Según estadísticas internacionales se estima que cerca del 10% de la población sufre de algún trastorno de la personalidad.
No soy psiquiatra ni psicóloga, ni tengo estudios formales en la materia, pero por azares de la vida me ha tocado estar muy cerca de personas que padecen fuertes trastornos de personalidad. Esta columna la escribo desde mi experiencia personal, subjetiva, a riesgo de equivocarme en el uso correcto de los conceptos o de generalizar situaciones que son particulares.
Existen distintos tipos de trastornos de la personalidad. Personalmente me ha tocado estar cerca de personas con trastornos paranoide, esquizotípico, límite y narcisista de la personalidad. En mi experiencia, las personas que sufren de estos trastornos son personas que pueden ser extremadamente funcionales, al punto que ni siquiera el círculo más íntimo es capaz de percatarse de la presencia de este trastorno. De hecho, incluso en fases agudas de la enfermedad, estas personas son capaces de mostrarse como absolutamente normales e incluso convencer al resto de la veracidad de sus delirios. La primera dificultad, al menos para mí, fue darme cuenta del trastorno, pues los estereotipos de la “locura” son por lo general muy burdos. Cuesta mucho entender que una persona inteligente, ponderada, correcta, responsable, que se comporta en el 99% de los ámbitos de la vida según los parámetros socialmente aceptados e incluso superándolos largamente, tenga un 1% de desvarío absoluto. La segunda dificultad es lograr que el entorno cercano se dé cuenta. Es común que el círculo cercano al comienzo crea completamente los delirios que padecen estas personas, sobre todo porque muchas veces son delirios plausibles. En la medida en que deja de ser plausible se vuelve algo más evidente el trastorno, pero aun así es difícil para quienes están cerca reconocer la enfermedad, por lo general uno busca explicaciones dentro del rango de la normalidad: “Está exagerando”, “es demasiado sensible”, “ve bajo el agua”, “se confundió”. El trastorno suele afectar las relaciones sociales. Estas personas se van alejando de sus círculos y no es extraño que al final queden absolutamente solas.

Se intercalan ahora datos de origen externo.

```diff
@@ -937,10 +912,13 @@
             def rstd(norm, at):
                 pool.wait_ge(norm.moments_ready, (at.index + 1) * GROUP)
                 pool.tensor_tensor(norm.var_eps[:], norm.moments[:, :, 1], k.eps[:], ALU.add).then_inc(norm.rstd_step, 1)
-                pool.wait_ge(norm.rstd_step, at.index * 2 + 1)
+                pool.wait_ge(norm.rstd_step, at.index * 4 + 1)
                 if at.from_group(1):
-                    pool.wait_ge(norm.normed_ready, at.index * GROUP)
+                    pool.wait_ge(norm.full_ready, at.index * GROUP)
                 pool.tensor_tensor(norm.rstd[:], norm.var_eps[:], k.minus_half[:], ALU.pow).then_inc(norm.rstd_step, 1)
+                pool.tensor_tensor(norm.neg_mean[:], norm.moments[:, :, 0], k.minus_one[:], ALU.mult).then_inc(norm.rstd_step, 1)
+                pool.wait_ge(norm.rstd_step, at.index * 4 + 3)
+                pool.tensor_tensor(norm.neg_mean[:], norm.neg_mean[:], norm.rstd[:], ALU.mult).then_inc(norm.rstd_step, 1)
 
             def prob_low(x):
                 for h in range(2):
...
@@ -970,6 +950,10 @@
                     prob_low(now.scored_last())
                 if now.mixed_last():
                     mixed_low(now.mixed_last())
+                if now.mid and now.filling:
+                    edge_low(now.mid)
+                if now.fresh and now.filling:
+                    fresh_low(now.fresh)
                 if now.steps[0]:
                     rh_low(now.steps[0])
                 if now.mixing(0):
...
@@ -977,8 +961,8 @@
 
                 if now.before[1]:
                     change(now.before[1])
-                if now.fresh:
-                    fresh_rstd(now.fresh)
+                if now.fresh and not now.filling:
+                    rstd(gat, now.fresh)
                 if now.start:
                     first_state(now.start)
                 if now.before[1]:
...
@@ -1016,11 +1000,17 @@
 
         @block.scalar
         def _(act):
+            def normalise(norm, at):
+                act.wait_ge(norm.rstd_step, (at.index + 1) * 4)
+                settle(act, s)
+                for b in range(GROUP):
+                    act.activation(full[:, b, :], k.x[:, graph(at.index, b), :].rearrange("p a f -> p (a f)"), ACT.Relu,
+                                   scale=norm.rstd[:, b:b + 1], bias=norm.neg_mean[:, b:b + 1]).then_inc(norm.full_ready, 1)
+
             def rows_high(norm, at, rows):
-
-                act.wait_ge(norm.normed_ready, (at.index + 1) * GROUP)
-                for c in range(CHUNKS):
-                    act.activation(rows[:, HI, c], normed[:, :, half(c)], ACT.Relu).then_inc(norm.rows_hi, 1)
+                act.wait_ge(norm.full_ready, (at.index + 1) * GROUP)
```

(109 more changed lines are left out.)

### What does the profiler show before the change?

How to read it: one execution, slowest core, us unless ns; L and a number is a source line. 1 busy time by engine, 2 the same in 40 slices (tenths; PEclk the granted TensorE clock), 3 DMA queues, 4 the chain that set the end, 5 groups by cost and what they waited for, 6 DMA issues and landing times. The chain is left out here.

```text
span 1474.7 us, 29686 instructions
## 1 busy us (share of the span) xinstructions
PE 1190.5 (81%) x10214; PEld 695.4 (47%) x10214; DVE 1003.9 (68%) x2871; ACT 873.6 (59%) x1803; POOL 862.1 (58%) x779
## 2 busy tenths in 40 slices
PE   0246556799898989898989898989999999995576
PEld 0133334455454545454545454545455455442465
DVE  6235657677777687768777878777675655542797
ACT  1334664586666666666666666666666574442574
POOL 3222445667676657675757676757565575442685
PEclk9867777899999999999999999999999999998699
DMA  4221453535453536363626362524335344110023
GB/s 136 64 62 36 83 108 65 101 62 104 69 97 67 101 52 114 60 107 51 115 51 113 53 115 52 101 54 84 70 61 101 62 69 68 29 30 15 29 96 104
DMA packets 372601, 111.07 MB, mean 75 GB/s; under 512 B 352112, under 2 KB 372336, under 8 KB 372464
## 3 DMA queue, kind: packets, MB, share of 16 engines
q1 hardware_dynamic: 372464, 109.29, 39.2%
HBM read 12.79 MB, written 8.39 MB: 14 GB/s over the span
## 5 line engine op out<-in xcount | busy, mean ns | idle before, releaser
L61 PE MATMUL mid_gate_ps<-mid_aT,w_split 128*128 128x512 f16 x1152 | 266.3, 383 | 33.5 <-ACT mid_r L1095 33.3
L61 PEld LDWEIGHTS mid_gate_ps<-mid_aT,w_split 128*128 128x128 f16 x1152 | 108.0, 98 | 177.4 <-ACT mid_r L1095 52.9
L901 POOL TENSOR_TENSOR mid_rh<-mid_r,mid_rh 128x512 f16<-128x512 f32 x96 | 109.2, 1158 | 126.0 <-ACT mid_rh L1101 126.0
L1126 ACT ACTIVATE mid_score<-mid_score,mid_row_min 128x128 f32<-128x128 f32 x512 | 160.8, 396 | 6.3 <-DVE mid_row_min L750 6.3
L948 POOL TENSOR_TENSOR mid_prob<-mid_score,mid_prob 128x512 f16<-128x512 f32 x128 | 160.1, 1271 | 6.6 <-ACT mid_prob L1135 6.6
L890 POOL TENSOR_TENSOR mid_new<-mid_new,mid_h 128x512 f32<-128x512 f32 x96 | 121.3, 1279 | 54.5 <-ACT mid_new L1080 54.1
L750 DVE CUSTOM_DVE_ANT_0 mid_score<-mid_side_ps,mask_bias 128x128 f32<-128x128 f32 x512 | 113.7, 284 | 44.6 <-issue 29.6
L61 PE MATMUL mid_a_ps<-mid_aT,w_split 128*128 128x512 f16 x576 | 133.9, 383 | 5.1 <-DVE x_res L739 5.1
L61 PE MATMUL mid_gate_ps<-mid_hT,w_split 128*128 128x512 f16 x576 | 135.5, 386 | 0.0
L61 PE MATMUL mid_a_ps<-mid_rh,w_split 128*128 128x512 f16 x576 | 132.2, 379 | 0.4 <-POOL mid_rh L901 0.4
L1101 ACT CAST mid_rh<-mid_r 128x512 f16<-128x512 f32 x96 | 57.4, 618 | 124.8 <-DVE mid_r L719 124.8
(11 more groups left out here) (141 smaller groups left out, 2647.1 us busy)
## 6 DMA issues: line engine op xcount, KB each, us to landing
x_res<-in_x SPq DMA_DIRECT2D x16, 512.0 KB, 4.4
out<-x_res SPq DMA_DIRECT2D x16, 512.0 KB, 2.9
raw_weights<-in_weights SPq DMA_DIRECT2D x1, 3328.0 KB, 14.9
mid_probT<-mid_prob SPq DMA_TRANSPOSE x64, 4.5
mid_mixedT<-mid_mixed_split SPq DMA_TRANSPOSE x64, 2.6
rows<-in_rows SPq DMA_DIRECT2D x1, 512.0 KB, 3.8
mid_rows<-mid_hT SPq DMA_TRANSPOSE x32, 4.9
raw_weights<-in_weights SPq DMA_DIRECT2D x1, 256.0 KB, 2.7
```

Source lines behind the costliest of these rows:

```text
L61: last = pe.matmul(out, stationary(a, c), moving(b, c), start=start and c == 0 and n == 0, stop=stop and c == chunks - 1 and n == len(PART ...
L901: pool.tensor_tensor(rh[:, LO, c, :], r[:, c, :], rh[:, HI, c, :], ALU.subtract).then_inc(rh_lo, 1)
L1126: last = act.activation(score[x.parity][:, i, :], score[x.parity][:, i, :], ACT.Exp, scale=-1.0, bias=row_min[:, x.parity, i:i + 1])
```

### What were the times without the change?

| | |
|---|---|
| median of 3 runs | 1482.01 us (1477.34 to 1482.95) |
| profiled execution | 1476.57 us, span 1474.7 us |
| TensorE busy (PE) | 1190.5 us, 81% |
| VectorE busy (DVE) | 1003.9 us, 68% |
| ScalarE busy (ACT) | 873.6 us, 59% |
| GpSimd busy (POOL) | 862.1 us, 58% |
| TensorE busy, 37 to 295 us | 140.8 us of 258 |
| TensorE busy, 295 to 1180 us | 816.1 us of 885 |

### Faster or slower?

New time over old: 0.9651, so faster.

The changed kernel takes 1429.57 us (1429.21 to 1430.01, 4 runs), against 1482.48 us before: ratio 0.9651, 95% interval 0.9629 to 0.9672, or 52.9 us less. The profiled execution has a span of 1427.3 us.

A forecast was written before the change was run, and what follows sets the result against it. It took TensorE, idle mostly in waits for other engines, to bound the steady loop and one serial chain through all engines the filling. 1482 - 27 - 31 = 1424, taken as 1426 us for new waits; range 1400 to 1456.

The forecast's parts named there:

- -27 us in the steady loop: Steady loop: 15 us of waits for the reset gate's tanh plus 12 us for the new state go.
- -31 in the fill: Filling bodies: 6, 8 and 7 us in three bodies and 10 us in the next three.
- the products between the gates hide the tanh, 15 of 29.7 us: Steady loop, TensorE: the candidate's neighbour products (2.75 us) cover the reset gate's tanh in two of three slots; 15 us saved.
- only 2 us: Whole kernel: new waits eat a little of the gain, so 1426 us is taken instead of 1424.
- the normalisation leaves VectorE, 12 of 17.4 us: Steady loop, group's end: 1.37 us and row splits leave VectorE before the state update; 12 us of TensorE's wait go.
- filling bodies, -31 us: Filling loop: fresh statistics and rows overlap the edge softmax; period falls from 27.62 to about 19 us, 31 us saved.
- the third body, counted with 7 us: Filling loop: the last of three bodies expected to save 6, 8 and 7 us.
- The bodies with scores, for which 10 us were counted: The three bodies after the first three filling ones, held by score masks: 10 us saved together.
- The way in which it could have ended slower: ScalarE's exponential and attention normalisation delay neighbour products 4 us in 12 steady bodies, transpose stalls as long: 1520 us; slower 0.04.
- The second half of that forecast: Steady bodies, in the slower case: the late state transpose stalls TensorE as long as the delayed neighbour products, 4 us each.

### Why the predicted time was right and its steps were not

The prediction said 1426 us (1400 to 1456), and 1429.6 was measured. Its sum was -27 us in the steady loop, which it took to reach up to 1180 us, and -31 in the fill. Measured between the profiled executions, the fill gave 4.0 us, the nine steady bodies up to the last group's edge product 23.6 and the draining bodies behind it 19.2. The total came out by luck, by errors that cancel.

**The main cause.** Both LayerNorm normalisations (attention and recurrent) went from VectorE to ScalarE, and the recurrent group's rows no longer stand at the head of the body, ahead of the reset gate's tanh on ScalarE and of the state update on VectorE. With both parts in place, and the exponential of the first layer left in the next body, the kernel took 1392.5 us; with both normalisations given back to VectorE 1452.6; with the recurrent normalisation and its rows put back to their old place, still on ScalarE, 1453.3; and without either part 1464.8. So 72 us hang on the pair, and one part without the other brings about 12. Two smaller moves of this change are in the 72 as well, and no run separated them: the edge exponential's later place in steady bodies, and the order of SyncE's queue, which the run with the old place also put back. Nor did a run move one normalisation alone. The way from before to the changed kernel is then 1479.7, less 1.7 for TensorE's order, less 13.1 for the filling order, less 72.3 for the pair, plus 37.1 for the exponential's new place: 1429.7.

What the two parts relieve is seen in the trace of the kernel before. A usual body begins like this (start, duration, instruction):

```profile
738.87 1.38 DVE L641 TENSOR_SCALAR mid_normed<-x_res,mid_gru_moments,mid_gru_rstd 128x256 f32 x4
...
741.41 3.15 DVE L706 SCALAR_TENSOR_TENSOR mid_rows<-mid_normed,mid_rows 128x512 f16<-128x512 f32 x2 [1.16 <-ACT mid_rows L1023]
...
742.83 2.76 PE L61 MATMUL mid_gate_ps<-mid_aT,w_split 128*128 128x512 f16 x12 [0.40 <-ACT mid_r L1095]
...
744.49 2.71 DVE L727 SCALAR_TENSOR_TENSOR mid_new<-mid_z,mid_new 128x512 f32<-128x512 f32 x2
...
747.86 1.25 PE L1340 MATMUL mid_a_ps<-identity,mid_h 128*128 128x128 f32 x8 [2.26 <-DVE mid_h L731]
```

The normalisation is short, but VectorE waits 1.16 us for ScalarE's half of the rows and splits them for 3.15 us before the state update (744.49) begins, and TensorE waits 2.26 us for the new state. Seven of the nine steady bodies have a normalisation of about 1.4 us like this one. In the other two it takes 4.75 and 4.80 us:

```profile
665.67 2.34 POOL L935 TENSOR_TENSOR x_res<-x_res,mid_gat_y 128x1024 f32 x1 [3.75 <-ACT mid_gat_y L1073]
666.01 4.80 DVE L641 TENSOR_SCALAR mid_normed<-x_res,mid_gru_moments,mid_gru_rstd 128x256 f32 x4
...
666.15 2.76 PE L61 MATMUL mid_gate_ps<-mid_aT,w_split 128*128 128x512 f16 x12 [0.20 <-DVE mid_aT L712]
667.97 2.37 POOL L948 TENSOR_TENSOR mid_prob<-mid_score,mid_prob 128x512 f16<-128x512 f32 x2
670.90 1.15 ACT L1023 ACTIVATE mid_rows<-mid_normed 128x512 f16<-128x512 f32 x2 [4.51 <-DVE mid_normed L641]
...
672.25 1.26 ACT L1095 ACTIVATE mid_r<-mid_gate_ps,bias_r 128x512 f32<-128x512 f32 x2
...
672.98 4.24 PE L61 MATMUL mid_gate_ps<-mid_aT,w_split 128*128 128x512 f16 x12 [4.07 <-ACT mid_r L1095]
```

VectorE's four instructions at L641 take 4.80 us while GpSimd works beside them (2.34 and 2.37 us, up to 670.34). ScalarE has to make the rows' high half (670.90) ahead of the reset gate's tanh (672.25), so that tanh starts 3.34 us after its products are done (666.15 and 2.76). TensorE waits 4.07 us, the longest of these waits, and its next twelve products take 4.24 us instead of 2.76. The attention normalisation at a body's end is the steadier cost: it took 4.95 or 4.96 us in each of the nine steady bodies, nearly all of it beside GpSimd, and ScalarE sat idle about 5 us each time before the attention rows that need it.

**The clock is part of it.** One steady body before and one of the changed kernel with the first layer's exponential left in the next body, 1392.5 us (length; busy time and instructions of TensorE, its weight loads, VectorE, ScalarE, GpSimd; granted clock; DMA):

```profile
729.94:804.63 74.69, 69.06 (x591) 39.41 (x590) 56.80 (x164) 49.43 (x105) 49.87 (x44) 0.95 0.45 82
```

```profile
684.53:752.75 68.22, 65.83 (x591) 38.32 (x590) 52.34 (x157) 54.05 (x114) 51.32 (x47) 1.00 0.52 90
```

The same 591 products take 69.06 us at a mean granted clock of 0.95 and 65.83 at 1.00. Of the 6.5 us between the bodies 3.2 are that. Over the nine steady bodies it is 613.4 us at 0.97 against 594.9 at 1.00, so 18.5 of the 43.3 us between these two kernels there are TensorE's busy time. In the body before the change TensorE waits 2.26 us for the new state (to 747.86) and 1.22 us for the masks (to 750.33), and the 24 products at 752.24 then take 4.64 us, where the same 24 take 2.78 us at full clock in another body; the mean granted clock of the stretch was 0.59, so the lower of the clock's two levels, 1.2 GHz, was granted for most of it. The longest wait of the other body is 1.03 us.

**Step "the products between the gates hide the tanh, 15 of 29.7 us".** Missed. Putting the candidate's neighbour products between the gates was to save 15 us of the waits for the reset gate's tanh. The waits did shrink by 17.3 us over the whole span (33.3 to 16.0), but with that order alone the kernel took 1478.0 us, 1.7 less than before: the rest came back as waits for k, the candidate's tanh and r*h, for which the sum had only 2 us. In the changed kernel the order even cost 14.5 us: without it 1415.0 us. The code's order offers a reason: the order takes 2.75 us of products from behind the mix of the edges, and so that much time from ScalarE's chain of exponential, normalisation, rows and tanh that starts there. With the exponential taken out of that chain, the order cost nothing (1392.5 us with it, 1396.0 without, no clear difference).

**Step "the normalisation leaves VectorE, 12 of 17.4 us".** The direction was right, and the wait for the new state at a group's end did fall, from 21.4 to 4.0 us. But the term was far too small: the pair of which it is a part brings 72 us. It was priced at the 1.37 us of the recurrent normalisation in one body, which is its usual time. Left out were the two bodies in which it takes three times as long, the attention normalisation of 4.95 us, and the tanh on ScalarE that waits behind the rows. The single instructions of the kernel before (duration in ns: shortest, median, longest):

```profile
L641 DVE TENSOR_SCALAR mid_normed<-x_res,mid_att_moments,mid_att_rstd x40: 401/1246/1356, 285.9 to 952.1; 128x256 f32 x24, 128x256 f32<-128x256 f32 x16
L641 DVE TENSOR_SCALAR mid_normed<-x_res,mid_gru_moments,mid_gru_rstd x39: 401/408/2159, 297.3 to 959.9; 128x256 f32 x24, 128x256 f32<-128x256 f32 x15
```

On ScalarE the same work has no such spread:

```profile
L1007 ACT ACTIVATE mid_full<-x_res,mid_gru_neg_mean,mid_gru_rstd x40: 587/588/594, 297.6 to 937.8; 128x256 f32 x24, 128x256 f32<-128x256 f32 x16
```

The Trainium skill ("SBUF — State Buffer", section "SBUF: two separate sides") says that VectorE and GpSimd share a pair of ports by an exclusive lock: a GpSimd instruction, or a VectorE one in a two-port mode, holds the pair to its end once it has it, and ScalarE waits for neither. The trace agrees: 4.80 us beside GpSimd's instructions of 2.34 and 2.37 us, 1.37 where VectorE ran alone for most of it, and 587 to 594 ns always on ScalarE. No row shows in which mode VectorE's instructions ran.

Otro rasgo común es que ninguna de estas personas reconoce sufrir un trastorno. Ellos son siempre víctimas y tienen certeza absoluta de la realidad que los afecta. Las cosas malas que les suceden son siempre culpa de algo externo, jamás de ellos mismos. Quien ose desafiar su verdad se vuelve inmediatamente en enemigo y es otra evidencia más que reafirma la sospecha. Ello hace que, en general, no se dejan tratar, pues están convencidos de que ellos no tienen ningún problema. Los mismos psiquiatras nos advierten que estos casos son difíciles, que no hay fármacos para tratar propiamente el trastorno, sino más bien para paliar los síntomas. Al ser funcionales en algunas o incluso muchas dimensiones de la vida no se los puede declarar interdictos, tampoco forzarlos a realizar un tratamiento. Es una enfermedad miserable, porque a pesar de uno saber que están enfermos, no puede hacer nada; solo ser testigo del deterioro continuo de la persona y de su sufrimiento. Porque ellas suelen sufrir muchísimo y también generan mucho daño y sufrimiento en su entorno.
Y esta realidad tan triste es mucho más común de lo que uno se imagina. Según estadísticas internacionales se estima que cerca del 10% de la población sufre de algún trastorno de la personalidad. Si una de cada 10 personas sufre de un trastorno de este tipo, ¿por qué no hablamos de esto? ¿Por qué no nos enseñan en el colegio a identificar síntomas que permitan darnos cuenta de que tenemos un problema o que estamos frente a alguien que lo tiene y pedir ayuda? ¿Por qué tenemos que vivir esto en tanta soledad, con tan poca información, con tan poca educación? Según el Banco Mundial, Chile es el sexto país de América Latina y el Caribe con la tasa de suicidio más alta. ¿Qué estamos esperando? Necesitamos una educación escolar que entregue no solo herramientas cognitivas, sino también, y principalmente, herramientas de salud emocional que permitan a los jóvenes identificar cuándo pedir ayuda o identificar a quienes la necesitan. Y si no podemos todavía hacer esto, al menos debemos visibilizar el problema.